GHB is not only a challenge for prevention, but also for therapy. Both a psychological and a physical dependency develop relatively quickly. The withdrawal symptoms are life-threatening: 70% develop delirium; a life-threatening state of emergency with symptoms such as epileptic seizures, motor disorders, anxiety and panic, and complete confusion. Withdrawal from GHB use is extremely demanding and must be carried out in a hospital setting with close supervision and a gradual reduction in dosage.

In terms of everyday prevention, the motivation to use must be the main focus. We have to recognise how closely GHB is linked to sexuality and sexual spaces and take this into account in counselling: What alternative functional strategies can I develop?

Therapy (Anne Iking, Marcus Pfliegensdörfer, Urs Gamsavar, Tim Niebuhr)

If the motive for consuming chemsex is to enhance pleasure and performance, this is a strong predictor of relapse. It has also been shown that HIV infection can have a strong influence on consumption. Chemsex can be used to cope with negative feelings such as shame or fear.

The substance is always the most effective way of achieving a reward, while all the alternatives are more elaborate. Changing consumption behaviour requires the creation of a more diverse identity and a new way of forming relationships. Therapy can help people with this. Users need to learn to diversify pleasure and leisure activities. The central task in therapy is: how can basic needs be fulfilled differently? How can I reward myself differently?

Beyond Harm Reduction (Mati Klitgard, Lyu Azbel, Juliana Gleeson, Fouad Marei)

Like every paradigm, the idea of harm reduction means that we can see certain things better, but we can no longer perceive others. This makes it all the more important to always examine our own measures in terms of a social-theoretical question: does our work contribute to the ideal of individuals and collectives that we have? Work must remain iterative, flexible and experimental.
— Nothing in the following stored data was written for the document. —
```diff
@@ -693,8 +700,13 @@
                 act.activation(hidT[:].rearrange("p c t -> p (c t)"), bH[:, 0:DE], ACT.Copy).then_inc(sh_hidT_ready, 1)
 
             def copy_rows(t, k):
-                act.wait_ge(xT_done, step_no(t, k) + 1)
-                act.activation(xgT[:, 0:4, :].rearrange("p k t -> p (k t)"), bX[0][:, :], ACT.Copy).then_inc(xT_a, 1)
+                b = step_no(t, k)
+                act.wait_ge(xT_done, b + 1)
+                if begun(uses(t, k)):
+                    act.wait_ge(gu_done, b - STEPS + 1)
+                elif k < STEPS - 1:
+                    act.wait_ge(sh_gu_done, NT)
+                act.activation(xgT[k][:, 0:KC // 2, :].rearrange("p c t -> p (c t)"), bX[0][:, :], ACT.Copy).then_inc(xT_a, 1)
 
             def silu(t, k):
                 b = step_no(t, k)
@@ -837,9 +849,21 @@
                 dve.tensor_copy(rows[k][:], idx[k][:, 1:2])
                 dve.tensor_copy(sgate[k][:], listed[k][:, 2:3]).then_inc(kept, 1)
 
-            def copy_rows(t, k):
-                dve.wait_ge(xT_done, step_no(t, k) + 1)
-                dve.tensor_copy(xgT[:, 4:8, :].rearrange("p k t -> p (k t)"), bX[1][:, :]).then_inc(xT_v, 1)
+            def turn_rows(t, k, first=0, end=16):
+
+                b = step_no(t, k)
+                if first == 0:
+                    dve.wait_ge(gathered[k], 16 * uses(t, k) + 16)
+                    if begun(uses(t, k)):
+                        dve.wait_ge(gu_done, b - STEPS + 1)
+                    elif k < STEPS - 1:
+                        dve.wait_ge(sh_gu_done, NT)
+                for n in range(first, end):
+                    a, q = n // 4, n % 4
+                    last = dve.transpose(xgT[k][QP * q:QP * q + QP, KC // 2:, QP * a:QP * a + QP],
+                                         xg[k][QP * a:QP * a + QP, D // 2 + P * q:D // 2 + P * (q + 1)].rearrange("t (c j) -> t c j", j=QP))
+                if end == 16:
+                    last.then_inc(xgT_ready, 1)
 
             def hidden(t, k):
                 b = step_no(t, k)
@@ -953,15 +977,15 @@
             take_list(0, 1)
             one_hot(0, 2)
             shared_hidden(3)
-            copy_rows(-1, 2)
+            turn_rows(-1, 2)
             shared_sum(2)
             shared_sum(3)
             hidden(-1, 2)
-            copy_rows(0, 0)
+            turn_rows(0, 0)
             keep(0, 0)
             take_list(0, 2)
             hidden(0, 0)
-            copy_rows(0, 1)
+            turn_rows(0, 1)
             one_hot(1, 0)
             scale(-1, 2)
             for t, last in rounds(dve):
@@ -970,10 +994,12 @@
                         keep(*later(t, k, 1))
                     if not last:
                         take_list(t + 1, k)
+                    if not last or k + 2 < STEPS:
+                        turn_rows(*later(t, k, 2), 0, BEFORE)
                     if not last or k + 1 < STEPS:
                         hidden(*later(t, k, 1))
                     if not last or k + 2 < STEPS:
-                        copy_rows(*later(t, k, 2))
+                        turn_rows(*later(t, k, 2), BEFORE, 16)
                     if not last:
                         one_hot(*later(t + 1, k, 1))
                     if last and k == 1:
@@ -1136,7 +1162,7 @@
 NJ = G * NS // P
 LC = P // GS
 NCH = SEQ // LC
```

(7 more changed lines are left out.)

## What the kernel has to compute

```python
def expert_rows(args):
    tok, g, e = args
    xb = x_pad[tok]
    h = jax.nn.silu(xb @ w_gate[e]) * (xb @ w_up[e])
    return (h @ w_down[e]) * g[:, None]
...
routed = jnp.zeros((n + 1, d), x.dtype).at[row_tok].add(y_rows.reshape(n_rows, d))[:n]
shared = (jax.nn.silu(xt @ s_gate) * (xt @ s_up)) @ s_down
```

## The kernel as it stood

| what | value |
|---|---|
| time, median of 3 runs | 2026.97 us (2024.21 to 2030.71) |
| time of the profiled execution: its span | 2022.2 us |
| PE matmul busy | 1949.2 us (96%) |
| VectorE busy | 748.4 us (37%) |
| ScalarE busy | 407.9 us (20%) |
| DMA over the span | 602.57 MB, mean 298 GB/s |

The media coverage of chemsex is harmful to those affected and to the work of professionals. It fuels a moral sex panic and claims to have discovered a phenomenon. Experts respond by taking a problem-oriented approach. However, this approach overlooks the fact that chemsex is not simply destructive (‘Flirthing With Death’), but also has a productive effect (‘Life Affirming Practices’). This ‘gay infrastructure’ of chemsex provides answers to isolation, loneliness, pressure to perform and the privatisation of social spaces.

‘Yes, I can live without drugs. But is it fun?’ We also have to find social answers to this. Chemsex drowns out loneliness with fun, but all too often chemsex parties are left even lonelier than when they arrived. The indifference of people to passion, lust, connection and friendship, which is promoted by our society but also by substances like cocaine, makes the damage greater than what we generally understand by harm reduction.

We need to not only minimise the damage, but also maximise the opportunities. To do this, we need to recontextualise chemsex. In doing so, we quickly see how great the challenges are in terms of loneliness, poverty and consumerism, and where our task lies (also).